My husband just finished reading a book last night: Stieg Larsson's The Girl with the Dragon Tattoo. He loved it, and he thought the translation was wonderful, and he was telling me how impressed he was that they didn't try to explain everything, but actually let things like the name of the supermarket just slip in naturally to the flow of narrative.
I blinked at him a little and said, "Why would they try to explain it?" Everybody who has been around my blog for awhile knows how I feel about infodumping.
It did bring something to my attention, though - something which has been growing in my consciousness for some time now. It is this:
World Building is not just a Genre Issue.
Look at The Girl with the Dragon Tattoo. It takes place in Sweden. The author was Swedish - makes perfect sense. But it has had enormous, worldwide success. For people outside of Sweden, Sweden is another world. This book would not have taken off as it did had it not had terrific, low-key worldbuilding of the Swedish environment. Without a solid setting, you feel lost. Okay, so the author was writing his own familiar environment, but from the perspective of many of his readers, he's creating an entirely new world. And he's doing it marvelously.

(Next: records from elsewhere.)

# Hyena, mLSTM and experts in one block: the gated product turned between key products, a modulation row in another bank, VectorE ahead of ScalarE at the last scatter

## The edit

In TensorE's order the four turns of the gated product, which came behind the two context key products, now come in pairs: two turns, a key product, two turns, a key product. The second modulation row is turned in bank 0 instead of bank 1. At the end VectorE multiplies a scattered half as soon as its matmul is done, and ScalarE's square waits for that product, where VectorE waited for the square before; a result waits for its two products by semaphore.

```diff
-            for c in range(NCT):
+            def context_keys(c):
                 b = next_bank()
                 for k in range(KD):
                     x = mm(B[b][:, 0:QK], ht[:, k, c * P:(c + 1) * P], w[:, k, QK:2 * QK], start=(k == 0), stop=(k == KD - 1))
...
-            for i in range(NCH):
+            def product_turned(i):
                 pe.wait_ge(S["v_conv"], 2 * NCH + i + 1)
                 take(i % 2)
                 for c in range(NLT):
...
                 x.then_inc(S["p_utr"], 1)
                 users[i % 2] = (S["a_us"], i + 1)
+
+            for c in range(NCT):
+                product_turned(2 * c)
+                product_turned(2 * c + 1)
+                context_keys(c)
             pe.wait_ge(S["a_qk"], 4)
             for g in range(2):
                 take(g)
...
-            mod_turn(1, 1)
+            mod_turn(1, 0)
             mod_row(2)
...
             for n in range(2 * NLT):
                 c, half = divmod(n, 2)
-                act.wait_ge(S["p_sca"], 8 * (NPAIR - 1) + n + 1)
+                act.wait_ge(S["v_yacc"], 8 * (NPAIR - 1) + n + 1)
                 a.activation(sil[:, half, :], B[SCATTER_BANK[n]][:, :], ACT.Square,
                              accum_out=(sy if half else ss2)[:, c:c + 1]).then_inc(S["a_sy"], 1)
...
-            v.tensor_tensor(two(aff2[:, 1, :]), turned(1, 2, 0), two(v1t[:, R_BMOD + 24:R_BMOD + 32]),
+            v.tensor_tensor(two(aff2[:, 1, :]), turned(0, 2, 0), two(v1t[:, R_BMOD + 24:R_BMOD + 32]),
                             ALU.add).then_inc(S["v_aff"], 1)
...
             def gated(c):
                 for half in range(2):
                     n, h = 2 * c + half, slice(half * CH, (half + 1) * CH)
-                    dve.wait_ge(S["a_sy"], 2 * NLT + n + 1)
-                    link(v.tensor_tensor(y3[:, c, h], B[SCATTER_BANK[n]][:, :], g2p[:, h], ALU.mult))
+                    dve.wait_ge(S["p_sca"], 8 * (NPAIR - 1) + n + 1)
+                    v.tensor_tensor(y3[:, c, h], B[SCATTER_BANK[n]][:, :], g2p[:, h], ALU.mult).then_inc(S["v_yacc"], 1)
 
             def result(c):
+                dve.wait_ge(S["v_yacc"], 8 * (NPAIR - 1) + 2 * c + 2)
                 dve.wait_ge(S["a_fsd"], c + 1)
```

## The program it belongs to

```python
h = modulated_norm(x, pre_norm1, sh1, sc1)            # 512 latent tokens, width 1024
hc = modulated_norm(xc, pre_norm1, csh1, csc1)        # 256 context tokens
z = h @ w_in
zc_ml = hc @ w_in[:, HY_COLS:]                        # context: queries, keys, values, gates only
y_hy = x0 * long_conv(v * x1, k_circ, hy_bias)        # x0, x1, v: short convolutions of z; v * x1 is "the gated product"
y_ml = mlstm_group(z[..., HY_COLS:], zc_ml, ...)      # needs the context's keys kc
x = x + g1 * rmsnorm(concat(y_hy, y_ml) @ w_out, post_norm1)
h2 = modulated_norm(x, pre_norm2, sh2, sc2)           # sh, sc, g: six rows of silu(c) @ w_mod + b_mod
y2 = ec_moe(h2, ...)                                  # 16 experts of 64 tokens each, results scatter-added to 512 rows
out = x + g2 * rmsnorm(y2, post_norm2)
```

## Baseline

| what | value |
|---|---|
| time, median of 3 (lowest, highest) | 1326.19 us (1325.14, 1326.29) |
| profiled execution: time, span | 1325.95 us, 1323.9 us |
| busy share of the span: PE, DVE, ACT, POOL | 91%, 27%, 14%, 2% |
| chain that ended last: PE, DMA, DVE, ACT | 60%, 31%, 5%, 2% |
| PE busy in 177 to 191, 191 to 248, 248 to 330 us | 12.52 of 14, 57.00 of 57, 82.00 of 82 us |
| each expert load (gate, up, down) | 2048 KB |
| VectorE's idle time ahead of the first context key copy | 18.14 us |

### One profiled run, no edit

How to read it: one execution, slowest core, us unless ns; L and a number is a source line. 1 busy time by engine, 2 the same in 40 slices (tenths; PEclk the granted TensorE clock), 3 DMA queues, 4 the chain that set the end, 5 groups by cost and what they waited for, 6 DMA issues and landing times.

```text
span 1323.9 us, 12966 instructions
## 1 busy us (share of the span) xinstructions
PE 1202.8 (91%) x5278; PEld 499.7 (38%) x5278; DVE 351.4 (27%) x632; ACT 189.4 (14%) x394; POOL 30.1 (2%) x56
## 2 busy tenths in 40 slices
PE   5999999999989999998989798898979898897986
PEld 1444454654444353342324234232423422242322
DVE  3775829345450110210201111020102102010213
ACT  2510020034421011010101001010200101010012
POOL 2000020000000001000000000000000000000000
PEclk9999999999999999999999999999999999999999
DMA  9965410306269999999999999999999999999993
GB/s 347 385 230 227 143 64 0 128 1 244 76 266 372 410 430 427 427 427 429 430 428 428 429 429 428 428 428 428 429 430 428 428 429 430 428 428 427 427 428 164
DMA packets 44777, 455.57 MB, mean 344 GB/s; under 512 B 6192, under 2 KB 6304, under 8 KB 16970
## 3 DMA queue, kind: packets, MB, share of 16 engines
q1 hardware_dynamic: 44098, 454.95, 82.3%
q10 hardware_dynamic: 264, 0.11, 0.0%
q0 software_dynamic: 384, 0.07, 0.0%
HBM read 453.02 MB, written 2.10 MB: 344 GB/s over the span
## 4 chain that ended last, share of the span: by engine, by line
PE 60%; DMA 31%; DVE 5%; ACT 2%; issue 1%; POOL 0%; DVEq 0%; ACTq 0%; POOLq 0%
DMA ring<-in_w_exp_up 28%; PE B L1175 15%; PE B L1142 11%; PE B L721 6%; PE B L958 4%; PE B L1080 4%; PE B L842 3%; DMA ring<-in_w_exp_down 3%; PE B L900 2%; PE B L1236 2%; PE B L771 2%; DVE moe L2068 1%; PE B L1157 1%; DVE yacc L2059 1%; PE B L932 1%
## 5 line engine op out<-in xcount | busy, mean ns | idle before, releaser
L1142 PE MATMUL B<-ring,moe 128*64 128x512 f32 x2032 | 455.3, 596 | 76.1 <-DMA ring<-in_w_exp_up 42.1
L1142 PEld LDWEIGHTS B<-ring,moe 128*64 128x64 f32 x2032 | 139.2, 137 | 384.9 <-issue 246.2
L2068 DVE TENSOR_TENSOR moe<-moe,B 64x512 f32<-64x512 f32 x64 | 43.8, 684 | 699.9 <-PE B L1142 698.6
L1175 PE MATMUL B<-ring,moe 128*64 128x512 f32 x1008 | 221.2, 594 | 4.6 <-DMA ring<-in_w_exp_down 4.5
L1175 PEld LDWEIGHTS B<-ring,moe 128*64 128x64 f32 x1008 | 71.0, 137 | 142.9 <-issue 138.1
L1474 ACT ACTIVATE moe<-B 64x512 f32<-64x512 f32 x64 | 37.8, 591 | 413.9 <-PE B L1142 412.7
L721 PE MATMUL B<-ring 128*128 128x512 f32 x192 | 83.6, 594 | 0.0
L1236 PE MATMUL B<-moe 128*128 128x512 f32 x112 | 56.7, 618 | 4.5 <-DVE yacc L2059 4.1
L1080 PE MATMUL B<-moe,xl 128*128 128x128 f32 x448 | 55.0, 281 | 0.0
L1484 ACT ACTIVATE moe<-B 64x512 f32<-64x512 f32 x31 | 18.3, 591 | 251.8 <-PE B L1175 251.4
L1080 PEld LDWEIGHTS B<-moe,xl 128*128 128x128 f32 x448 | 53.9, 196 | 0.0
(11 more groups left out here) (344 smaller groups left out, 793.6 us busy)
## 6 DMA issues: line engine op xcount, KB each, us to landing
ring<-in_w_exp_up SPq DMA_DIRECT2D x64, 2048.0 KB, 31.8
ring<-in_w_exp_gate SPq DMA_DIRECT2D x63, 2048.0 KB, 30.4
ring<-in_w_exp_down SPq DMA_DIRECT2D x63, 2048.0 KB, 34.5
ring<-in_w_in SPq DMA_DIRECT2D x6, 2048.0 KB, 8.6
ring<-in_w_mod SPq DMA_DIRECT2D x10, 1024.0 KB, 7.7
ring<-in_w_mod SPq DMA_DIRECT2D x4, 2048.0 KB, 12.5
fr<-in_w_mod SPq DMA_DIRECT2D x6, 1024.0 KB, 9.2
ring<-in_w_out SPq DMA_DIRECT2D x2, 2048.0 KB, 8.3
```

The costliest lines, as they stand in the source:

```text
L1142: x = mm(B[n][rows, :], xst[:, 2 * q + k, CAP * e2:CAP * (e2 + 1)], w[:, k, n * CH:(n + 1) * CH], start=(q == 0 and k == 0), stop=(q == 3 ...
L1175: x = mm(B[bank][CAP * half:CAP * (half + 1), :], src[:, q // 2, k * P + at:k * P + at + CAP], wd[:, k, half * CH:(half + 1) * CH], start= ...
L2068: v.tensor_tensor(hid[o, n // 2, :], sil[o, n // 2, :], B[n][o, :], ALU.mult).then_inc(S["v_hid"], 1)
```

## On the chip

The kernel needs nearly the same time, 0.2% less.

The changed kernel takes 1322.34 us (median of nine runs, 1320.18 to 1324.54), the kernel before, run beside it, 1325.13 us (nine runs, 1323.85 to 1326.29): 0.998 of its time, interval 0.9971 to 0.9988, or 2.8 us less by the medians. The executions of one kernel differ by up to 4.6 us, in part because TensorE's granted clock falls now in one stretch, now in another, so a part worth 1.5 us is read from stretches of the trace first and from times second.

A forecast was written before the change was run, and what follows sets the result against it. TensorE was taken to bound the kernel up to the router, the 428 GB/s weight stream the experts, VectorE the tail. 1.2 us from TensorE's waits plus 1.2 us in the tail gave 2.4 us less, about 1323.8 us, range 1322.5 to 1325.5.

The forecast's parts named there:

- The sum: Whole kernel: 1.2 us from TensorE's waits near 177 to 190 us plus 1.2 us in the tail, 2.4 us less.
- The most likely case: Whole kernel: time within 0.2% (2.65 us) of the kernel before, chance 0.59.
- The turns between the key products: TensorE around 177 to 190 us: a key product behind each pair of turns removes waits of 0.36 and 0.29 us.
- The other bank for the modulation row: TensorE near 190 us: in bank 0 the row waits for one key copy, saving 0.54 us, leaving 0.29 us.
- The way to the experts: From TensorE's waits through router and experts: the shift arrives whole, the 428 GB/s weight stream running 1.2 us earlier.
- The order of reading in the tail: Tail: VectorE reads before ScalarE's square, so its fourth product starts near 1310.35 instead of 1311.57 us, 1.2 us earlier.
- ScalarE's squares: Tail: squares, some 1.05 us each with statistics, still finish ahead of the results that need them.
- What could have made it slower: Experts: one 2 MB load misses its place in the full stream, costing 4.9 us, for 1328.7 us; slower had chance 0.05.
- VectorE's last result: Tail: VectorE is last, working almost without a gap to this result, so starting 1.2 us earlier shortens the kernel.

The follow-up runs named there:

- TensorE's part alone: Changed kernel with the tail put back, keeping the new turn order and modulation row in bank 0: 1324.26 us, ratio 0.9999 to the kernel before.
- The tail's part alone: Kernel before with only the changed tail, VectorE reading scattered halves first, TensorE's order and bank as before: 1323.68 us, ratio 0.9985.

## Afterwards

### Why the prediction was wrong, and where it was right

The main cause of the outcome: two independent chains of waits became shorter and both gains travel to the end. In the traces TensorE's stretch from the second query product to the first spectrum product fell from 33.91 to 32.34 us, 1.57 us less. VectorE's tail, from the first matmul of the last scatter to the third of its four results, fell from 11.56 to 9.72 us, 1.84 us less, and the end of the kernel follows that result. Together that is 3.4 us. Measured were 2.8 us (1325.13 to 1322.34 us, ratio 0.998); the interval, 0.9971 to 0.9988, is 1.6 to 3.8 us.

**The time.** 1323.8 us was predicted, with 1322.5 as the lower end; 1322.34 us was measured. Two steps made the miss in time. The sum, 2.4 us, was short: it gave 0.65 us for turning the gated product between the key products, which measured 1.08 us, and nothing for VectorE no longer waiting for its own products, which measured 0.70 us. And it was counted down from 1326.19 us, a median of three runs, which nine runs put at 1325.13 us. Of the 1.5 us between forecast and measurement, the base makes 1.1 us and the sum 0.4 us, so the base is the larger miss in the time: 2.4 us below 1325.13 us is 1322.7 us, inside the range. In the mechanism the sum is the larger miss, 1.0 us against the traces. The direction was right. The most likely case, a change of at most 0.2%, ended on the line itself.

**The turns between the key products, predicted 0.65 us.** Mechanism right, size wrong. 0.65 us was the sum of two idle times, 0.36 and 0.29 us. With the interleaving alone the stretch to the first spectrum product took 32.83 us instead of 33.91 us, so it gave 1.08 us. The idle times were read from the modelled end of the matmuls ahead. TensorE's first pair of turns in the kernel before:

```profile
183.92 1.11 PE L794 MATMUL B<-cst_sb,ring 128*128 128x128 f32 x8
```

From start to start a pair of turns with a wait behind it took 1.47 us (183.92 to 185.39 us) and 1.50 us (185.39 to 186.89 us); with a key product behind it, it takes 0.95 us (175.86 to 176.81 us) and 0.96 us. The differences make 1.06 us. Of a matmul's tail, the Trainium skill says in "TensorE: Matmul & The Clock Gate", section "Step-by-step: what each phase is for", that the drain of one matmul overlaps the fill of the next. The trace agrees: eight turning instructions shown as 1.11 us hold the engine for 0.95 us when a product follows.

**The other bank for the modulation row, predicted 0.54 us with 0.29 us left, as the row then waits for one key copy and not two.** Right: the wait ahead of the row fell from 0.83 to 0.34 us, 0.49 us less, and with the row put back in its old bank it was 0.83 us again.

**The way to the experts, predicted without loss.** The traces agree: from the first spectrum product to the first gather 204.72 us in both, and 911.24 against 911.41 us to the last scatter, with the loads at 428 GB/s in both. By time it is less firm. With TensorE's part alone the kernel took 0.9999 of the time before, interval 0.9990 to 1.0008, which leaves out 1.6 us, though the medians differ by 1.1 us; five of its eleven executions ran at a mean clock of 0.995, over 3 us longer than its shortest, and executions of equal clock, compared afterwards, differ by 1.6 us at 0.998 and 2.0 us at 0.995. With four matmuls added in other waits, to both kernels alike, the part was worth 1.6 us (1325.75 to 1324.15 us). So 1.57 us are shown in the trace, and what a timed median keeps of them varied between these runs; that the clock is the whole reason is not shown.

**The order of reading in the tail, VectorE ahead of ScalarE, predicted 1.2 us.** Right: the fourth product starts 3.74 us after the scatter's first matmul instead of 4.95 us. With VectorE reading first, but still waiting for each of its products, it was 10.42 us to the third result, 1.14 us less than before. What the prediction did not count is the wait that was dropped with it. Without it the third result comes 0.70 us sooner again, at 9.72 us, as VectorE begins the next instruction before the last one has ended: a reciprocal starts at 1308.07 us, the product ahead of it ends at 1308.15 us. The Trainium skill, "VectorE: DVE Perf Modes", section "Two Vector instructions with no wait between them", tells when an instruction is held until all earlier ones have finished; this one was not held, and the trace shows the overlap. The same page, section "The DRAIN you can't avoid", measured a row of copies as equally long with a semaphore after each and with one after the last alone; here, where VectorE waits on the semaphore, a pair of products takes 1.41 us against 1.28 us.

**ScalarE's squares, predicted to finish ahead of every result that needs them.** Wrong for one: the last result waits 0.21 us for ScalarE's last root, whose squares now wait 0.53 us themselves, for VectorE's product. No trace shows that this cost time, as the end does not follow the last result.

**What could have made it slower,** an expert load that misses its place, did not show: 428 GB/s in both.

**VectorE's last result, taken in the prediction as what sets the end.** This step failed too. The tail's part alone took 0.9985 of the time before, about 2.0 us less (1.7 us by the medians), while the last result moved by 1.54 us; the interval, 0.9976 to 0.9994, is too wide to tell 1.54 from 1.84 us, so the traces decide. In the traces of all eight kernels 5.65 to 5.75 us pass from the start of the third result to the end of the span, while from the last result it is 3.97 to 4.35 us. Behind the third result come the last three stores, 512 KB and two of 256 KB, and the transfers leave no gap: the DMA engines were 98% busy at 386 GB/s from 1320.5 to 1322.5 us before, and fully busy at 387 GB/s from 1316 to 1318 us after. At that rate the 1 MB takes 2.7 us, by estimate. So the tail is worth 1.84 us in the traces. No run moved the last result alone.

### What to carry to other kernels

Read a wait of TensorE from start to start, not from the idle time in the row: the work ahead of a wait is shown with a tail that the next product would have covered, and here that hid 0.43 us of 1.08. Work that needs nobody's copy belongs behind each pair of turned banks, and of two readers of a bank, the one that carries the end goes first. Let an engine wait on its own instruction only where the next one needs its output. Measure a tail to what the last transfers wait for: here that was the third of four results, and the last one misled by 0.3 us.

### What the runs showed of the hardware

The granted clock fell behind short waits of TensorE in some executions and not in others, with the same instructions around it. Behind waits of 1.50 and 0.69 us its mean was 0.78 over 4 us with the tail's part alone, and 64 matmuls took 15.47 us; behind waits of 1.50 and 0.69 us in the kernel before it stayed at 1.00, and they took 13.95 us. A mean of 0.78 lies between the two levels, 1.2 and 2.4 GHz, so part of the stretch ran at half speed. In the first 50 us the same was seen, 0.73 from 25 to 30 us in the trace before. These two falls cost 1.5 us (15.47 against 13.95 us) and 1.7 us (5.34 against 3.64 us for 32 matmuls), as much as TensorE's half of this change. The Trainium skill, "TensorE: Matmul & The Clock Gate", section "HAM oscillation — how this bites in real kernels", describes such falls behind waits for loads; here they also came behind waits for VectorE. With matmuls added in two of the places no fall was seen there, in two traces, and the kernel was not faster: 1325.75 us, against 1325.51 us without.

If you want to have a really wonderful book, the setting can't be generic. It has to be an integral part of the story, and it has to have meaning, depth and life. This is true no matter where or when it is: historical contexts, fantasy contexts, alien worlds, or around the kitchen table. And if you can think through your worldbuilding systematically and make it really strong, then that will help the story transcend the audience that would be most familiar with the environment you're working with. Some might guess that a story that takes place in Sweden would appeal only to the Swedish - but obviously not so.
There are a lot of elements that go into making a successful story that can reach a worldwide audience. But I would argue that richness of world is a vital element on that list. And I'll conclude by saying it again:
World building is not just a genre issue.
I've been saying this forever, and it's good to see I won't be alone anymore. Okay, I was never "alone", but it was something that people laughed at when I brought it up for the most part.
ReplyDeleteEven a story set in your own home environment needs a good setting.
This is so true. World building has to be done unobtrusively, but it still has to be done. A lot of novel drafts that I see lack the everyday details that ground you in the reality of the setting. Of course you don't want to describe things that are so mundane that they are dull to read about, but a novel needs a tangible setting as much as it needs tangible characters. And sometimes, as you say, the setting is a character in itself.